暴徒たちは我先に逃げようとして、互いを踏みつけ、将棋倒しになっていく。


「助けてくれ!俺が悪かった!俺がやったんだ!」


一人の男が泣き叫んだ。


「俺が自分の意思でここに来た! 俺の責任だ! だから助けてくれ!」


エラーラは足を止めた。


「おや。やっと『自分の言葉』を喋ったねぇ、でも……」


男の顔に希望が差す。


「遅いよ。
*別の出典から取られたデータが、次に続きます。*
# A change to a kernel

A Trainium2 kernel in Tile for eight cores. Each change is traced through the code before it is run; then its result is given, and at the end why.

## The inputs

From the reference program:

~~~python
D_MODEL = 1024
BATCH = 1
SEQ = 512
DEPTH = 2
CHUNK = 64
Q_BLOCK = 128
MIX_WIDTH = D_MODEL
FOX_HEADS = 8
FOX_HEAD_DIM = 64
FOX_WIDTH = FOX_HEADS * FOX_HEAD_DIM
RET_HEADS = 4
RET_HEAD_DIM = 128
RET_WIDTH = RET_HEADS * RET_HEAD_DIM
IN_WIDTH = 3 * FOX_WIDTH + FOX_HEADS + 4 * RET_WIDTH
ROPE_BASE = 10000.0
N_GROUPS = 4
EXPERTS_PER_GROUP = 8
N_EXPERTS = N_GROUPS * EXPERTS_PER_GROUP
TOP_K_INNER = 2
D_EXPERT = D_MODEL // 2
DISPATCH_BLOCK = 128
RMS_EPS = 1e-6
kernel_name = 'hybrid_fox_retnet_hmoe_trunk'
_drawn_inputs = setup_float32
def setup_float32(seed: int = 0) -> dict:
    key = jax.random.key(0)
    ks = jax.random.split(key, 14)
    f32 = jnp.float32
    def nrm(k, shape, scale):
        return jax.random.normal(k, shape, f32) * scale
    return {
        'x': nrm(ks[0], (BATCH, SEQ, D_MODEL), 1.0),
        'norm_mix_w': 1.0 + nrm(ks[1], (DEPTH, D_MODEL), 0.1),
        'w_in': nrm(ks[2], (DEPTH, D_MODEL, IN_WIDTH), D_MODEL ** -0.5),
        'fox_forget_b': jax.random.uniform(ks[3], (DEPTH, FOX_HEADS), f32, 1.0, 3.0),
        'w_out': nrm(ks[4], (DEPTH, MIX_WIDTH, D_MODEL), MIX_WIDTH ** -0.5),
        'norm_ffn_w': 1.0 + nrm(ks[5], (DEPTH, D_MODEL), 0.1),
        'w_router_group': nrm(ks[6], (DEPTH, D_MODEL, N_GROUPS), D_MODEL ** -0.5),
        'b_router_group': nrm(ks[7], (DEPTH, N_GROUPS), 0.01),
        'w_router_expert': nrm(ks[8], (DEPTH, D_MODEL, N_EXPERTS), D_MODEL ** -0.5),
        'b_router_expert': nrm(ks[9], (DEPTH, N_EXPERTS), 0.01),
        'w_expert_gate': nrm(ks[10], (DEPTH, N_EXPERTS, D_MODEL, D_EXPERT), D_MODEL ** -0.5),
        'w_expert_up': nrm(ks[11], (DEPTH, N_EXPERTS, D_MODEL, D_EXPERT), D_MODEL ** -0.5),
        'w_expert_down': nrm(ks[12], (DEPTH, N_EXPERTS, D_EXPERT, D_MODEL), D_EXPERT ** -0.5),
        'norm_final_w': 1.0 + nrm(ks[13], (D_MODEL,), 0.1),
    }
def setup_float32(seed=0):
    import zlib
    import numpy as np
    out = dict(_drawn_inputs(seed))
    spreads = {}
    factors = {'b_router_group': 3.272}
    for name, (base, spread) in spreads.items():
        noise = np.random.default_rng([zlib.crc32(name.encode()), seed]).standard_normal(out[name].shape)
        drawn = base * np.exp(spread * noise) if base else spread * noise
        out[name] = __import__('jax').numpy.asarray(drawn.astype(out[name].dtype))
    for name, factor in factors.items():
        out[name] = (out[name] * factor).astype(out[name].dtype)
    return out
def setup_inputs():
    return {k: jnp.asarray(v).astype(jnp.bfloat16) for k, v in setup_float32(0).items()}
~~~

」


エラーラは無慈悲にスイッチを押した。

男は消滅した。

エラーラは振り返り、ナラとノアに満面の笑みを向けた。

ナラは動けなかった。

ノアも動けなかった。

彼らは理解してしまった。

今まで彼らが過ごしていた「ヴェリタス探偵事務所」のコミカルな日常は、エラーラという怪物が「人間のふり」をしてくれていた、ほんの僅かな余興に過ぎなかったことを。

彼女は、本気になればいつでも世界を終わらせることができる。

そして今、彼女は「暴徒の襲撃」という正当な理由を得て、そのスイッチを入れてしまったのだ。

雨音が消えた。

暴徒の声も消えた。

ただ、エラーラの鼻歌と、空間が削れる音だけが、静寂の街に響き渡っている。